There are moments in life when our adult bodies aren't so far removed from those of our childhood. It's as if there is another layer of self just beneath the surface, like what can be seen with the eyes is just a film coating a tinier reality. And the foot-stomping, door-slamming, yelling and screaming child wants it all RIGHT NOW! Trying to speak of an abstract concept like patience to that self is about as successful as embarking upon an introduction to the fiscal cliff or delineating the history of strife in the Middle East. All that it knows is RIGHT NOW, and instant gratification is demanded.
Perhaps being patient would be easier if there were guarantees. When I was waiting for God to send my husband to me, I used to assure him that I could be ever so much more patient if He would only assure me that I would in fact get married. Just the knowing would be comfort enough to get me through the waiting. But waiting without any certainties is a torment, especially to the child-self.

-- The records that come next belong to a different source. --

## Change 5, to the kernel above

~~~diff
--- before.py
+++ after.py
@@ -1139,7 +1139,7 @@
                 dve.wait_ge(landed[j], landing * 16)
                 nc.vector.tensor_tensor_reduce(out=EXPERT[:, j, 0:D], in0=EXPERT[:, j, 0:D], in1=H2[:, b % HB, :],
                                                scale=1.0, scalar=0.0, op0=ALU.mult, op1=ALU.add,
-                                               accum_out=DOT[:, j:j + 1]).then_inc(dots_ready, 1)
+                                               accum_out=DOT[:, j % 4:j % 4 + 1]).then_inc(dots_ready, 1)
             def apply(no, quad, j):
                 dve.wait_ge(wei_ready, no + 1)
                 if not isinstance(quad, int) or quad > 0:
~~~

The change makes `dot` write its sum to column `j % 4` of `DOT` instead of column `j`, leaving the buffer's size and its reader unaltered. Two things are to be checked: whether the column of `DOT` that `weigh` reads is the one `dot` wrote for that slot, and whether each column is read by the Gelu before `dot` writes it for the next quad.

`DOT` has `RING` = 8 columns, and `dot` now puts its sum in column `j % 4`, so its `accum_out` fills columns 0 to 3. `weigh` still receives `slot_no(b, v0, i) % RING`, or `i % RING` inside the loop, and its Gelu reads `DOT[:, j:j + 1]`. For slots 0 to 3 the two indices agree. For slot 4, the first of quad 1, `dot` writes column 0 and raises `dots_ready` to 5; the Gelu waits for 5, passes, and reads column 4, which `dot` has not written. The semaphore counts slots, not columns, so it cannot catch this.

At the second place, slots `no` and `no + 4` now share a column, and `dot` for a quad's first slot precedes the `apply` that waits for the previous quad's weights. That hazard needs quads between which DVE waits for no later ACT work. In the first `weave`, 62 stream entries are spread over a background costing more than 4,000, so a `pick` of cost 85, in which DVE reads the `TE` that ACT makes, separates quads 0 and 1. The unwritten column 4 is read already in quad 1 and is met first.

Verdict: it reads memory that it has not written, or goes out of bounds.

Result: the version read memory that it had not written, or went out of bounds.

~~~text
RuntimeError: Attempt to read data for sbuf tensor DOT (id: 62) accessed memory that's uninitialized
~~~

How am I any different than the child whose questions about when it will be lunch keep driving me mad? For him, the span of time between breakfast and lunch is an eternity. We must sound like that to God, making a speck of time a century and fussing over something that will occur in good time. We may grow up, but we rarely outgrow those longings, those needs, that imperative NOW NOW NOW! The funniest thing---often when we do get "it," we don't know what to do. We focused so much on the wanting that thoughts of application were never broached.
Would having had a guarantee that I would most definitely get married have made finding my husband any sweeter? Would I have learned as much, grown as much, and been as grateful? Not sure.
My outpourings of please please please and soon soon soon to God----do they sound the same as my prayers to find the person with whom I was meant to spend my life? I am sure He listened to those with lots of sighing, knowing full well He had a plan for me, wishing I would trust more. It's as if I can hear him saying, It will happen. All in good time. In my time. At the right time. Trust in me.
So why does it seem so unbelievable? Why so far-fetched? On my wedding day, right until the point I was actually entering the church, I kept exclaiming, "I can't believe this is happening! I can't believe this is really, actually, truly happening." My mother said, "You MUST stop saying that!" Why the disbelief? What was the source of the astonishment? That God would love me, too, among all the other people in this world? That He actually had a plan just for me? That something so longed for, prayed for, dreamed of could finally come true? And if something as complex, nuanced, and unbelievably important as two people falling in love could come to pass through His grace, why not something as simple as the sale of a house?
It will sell, I tell myself. God knows it. Oh, for stronger patience and renewed faith.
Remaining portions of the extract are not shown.